Some of them come with preloaded and trained dataset to recognize the given voices in one language and generate the corresponding texts, while others just give the engine without the dataset, and developers will have to build the training models themselves. This can be a complex task, similar to asking someone to do my online homework for me, as it requires a deep understanding of machine learning and data handling.

The difference between proprietary speech recognition and open source speech recognition, is that the library used to process the voices should be licensed under one of the known open source licenses, such as GPL, MIT and others.

Microsoft and IBM for example have their own speech recognition toolkits that they offer for developers, but they are not open source. Simply because they are not licensed under one of the open source licenses in the market.

Mainly, you get few or no restrictions at all on the commercial usage for your application, as the open source speech recognition libraries will allow you to use them for whatever use case you may need.

Probably one of the oldest speech recognition software ever, as its development started in 1991 at the University of Kyoto, and then its ownership was transferred to as an independent project in 2005. A lot of open source applications use it as their engine (Think of KDE Simon).

Julius main features include its ability to perform real-time STT processes, low memory usage (Less than 64MB for 20000 words), ability to produce N-best/Word-graph output, ability to work as a server unit and a lot more.

This software was mainly built for academic and research purposes. It is written in C, and works on Linux, Windows, macOS and even Android (on smartphones). Currently it supports both English and Japanese languages only.

While it can be used for way more than just speech recognition, it is a good engine nonetheless for this use case. You can either build your own training models for it, or use models which are shipped by default. It supports parallel processing using multiple GPUs/Multiple CPUs, besides a heavy support for some NVIDIA technologies like CUDA and its strong graphics cards.

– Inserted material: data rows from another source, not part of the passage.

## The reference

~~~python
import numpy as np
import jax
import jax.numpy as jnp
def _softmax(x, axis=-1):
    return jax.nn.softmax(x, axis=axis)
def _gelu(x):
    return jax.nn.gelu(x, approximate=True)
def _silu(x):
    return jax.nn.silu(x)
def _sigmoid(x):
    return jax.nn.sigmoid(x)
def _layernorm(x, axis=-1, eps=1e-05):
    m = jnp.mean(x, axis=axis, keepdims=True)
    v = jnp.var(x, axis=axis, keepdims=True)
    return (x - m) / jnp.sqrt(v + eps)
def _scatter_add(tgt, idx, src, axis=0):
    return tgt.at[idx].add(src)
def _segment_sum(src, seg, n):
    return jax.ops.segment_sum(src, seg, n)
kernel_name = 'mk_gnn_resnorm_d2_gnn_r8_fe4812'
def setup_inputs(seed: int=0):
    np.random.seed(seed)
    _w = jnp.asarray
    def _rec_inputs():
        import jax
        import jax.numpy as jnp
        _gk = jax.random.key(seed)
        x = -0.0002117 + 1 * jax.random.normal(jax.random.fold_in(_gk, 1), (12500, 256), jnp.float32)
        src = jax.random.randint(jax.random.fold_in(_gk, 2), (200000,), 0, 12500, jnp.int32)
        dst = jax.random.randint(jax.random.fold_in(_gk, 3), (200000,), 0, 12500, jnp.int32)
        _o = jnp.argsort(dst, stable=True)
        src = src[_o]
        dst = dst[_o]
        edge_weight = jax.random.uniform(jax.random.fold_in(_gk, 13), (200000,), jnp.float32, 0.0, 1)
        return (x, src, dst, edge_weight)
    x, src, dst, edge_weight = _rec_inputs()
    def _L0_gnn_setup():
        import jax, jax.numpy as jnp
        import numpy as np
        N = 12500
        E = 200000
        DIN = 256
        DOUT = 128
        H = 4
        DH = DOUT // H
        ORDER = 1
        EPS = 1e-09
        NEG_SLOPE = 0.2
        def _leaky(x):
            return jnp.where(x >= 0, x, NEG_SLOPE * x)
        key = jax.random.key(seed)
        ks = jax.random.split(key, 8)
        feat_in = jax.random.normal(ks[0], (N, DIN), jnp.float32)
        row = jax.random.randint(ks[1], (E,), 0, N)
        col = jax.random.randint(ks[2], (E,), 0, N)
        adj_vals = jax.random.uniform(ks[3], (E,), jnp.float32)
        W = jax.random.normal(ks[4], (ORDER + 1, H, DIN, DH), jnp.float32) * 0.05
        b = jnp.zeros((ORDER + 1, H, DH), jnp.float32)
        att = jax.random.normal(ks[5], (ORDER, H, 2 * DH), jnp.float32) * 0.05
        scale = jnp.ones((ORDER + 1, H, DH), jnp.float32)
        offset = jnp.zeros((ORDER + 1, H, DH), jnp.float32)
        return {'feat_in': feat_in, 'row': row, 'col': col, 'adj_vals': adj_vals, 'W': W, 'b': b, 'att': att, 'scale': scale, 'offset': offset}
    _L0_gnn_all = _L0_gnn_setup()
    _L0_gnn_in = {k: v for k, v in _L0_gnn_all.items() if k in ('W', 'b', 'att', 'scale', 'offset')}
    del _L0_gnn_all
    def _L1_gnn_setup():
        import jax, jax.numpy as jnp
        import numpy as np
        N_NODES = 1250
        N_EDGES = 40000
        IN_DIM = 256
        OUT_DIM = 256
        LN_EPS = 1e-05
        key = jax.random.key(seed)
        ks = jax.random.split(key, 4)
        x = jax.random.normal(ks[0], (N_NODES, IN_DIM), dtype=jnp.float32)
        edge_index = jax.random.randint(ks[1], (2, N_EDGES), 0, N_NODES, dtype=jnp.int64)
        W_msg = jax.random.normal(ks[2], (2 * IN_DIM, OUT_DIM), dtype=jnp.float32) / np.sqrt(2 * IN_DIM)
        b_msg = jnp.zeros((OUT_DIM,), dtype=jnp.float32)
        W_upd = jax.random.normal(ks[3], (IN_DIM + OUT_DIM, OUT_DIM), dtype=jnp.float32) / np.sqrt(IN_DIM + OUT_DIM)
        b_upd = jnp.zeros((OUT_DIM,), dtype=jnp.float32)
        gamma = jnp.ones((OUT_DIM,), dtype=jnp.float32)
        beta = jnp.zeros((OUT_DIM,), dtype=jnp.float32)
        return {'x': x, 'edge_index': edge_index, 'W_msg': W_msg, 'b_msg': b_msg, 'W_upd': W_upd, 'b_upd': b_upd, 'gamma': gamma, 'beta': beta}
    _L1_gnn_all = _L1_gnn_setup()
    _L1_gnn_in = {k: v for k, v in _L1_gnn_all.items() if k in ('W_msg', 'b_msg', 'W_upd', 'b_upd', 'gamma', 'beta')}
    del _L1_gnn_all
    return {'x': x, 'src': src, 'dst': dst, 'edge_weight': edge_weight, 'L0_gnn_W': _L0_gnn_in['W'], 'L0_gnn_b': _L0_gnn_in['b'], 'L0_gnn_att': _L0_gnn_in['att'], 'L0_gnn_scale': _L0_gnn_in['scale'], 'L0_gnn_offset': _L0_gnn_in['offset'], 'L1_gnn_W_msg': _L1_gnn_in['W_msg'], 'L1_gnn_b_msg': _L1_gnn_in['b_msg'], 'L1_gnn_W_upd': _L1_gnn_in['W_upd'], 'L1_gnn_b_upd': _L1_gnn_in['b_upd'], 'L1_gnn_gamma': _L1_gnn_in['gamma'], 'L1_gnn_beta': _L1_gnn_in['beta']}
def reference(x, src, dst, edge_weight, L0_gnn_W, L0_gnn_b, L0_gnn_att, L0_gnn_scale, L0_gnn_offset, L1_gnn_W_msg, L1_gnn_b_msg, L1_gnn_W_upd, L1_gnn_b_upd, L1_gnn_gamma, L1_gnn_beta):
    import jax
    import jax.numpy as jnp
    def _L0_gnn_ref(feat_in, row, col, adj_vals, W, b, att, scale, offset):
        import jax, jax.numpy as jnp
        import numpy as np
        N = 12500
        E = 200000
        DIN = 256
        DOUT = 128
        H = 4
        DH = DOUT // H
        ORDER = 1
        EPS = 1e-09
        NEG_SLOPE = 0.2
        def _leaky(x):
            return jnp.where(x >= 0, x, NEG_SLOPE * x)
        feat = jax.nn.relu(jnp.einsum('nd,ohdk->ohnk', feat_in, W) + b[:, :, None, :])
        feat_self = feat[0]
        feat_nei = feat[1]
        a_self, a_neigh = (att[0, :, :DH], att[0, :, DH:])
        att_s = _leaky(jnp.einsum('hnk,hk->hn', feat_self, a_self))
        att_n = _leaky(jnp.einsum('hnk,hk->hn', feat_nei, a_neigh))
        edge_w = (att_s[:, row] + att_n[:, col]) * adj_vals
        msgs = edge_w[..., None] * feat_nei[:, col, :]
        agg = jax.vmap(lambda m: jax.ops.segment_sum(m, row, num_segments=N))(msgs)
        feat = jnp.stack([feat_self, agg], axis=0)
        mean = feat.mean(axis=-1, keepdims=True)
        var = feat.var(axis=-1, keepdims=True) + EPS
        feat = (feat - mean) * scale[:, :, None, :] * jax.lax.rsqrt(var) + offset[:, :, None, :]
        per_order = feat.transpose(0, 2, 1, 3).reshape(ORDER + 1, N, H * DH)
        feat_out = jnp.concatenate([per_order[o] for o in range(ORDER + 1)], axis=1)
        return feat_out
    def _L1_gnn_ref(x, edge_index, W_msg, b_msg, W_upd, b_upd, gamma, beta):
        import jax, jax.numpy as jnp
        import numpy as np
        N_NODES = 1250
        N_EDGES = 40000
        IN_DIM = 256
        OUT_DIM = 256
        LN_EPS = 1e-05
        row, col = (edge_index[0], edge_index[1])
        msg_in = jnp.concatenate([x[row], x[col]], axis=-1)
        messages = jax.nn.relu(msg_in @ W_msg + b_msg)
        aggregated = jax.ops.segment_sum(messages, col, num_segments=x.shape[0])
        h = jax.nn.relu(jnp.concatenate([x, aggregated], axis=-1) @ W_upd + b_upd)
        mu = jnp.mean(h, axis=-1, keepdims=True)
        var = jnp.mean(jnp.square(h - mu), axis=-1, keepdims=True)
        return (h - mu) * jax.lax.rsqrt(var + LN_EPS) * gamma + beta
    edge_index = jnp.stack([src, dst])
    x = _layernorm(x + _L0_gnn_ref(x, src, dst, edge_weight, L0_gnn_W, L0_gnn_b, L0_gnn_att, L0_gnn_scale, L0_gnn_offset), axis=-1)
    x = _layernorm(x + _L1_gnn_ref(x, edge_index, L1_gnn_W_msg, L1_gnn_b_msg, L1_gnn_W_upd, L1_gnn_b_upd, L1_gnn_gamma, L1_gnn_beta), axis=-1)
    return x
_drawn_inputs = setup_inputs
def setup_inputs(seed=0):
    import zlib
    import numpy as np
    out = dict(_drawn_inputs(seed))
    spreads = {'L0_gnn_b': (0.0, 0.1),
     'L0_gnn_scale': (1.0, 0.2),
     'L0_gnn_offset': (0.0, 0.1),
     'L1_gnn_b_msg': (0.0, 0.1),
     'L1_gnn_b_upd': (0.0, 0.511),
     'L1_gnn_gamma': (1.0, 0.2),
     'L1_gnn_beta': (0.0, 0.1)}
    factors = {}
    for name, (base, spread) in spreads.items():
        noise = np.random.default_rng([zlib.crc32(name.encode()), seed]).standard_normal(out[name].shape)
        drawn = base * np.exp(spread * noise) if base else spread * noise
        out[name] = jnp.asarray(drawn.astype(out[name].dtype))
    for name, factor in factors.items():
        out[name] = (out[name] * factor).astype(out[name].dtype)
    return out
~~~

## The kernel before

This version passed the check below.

It also works on Raspberry Pi, iOS and android devices, and provides a streaming API which allows you to connect to it to do your speech recognition tasks online. Vosk has bindings for Java, Python, JavaScript, C# and NodeJS.

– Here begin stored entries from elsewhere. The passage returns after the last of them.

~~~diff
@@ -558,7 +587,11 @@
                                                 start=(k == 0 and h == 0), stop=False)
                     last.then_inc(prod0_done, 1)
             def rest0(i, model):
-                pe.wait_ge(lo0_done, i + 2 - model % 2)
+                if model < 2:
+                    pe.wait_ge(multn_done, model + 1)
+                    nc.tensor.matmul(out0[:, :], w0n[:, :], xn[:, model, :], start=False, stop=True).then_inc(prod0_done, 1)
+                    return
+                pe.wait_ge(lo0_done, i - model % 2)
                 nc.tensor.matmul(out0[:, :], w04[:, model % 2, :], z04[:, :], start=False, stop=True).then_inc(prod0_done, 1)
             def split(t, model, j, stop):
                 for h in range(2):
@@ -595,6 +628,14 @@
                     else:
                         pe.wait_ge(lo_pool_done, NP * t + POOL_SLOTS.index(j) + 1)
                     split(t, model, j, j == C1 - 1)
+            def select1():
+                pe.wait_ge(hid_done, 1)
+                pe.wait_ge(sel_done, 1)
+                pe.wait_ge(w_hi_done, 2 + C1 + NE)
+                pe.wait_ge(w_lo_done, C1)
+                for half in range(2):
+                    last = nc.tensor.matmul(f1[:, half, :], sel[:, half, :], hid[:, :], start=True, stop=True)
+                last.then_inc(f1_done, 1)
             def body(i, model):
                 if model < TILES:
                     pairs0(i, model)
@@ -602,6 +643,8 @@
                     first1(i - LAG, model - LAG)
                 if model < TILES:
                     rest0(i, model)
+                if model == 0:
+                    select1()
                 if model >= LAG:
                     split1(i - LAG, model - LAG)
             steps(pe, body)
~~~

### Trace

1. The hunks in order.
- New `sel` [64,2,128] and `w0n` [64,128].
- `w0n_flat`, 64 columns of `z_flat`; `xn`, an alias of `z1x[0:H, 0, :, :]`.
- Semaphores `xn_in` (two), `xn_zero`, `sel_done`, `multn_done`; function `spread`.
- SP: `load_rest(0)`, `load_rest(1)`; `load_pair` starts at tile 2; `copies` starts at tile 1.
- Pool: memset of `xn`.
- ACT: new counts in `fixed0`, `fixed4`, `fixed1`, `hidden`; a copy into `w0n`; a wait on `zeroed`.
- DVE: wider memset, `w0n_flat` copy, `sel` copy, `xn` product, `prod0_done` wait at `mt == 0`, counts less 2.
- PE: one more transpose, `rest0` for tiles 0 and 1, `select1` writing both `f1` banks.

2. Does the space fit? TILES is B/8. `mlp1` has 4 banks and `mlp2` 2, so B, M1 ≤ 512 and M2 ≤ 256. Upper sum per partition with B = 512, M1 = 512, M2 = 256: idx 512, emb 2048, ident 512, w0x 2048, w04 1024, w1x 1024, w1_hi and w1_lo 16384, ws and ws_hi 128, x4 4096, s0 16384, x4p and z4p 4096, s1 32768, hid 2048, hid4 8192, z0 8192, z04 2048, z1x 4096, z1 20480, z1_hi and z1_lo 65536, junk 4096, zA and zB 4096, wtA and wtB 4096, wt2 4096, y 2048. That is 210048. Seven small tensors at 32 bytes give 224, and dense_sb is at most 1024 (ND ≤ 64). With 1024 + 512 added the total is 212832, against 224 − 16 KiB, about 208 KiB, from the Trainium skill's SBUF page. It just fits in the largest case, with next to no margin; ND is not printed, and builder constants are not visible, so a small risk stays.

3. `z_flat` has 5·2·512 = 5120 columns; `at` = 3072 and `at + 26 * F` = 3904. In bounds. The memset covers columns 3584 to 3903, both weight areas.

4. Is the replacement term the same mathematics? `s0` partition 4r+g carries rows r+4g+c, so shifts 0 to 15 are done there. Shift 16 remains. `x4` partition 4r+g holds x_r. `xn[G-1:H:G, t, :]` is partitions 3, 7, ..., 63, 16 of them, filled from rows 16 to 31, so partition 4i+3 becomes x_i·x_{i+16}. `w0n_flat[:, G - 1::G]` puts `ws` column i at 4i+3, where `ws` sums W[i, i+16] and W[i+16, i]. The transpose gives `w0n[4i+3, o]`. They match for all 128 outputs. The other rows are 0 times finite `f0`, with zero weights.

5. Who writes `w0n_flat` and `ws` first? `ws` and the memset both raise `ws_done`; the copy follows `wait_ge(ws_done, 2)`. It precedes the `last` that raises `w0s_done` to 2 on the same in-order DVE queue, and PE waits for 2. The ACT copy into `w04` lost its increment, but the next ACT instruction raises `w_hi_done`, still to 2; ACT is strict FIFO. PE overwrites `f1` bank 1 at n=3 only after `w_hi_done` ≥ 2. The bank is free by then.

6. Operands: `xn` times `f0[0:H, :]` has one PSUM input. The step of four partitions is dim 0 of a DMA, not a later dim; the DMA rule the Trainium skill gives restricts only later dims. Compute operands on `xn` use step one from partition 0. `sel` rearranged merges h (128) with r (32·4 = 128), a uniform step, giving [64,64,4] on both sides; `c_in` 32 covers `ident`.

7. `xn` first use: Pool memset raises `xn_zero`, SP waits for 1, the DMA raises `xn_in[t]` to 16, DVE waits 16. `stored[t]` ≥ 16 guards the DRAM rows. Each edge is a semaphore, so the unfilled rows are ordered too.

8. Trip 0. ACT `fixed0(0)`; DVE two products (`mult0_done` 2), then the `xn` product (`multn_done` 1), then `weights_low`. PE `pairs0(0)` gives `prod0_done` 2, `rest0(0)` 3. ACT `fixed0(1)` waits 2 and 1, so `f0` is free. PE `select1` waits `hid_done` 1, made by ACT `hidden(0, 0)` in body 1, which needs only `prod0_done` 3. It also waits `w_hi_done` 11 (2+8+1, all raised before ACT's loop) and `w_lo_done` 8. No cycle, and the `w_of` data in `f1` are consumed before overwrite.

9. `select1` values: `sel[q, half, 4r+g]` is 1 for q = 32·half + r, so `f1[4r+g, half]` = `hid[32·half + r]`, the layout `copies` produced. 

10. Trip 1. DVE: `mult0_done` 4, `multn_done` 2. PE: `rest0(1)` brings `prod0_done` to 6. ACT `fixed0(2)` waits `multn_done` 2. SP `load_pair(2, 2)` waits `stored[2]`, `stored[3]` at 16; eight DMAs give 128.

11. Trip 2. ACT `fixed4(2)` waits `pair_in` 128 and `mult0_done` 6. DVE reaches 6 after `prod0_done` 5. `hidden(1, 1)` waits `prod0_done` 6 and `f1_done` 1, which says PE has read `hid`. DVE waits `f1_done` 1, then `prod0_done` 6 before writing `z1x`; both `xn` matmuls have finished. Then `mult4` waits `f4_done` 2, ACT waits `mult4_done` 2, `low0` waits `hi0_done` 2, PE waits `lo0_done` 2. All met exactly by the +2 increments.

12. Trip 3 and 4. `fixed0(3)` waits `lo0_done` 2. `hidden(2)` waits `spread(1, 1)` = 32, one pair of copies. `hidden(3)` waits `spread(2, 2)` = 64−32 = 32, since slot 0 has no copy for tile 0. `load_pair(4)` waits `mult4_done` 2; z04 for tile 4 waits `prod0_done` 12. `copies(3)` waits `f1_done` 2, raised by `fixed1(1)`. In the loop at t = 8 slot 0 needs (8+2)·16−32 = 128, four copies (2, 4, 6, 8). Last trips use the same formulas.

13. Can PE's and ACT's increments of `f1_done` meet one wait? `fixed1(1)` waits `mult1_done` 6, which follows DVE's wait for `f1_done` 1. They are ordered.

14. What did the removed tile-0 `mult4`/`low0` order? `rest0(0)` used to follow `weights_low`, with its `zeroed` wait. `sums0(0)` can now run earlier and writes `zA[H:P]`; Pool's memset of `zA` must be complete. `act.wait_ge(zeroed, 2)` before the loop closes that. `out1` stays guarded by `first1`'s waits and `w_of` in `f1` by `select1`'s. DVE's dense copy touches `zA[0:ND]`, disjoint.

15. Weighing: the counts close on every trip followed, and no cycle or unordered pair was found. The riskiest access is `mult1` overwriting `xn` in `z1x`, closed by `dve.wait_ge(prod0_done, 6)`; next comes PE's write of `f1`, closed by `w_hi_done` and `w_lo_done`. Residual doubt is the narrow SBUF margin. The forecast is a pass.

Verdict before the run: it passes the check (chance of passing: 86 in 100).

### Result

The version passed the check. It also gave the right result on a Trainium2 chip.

Also supports end-to-end ASR. It follows Kaldi style for data processing, so it would be easier to migrate from it to ESPnet. The main marketing point for ESPnet is the state-of-art performance it gives in many benchmarks, and its support for other language processing tasks such as speech-to-text (STT), machine translation (MT) and speech translation (ST).

The main marketing point for Whisper is that it does not specialize in a set of training datasets for specific languages only; instead, it can be used with any suitable model and for any language. It was trained on 680 thousand hours of audio files, one third of which were non-English datasets.

The newest speech recognition library on the list, which was just released in the middle of November, 2023. It employs diffusion techniques with large speech language models (SLMs) training in order to achieve more advanced results than other models.

If you are building a small application that you want to be portable everywhere, then Vosk is your best option, as it is written in Python and works on iOS, android and Raspberry pi too, and supports up to 10 languages. It also provides a huge training dataset if you shall need it, and a smaller one for portable applications.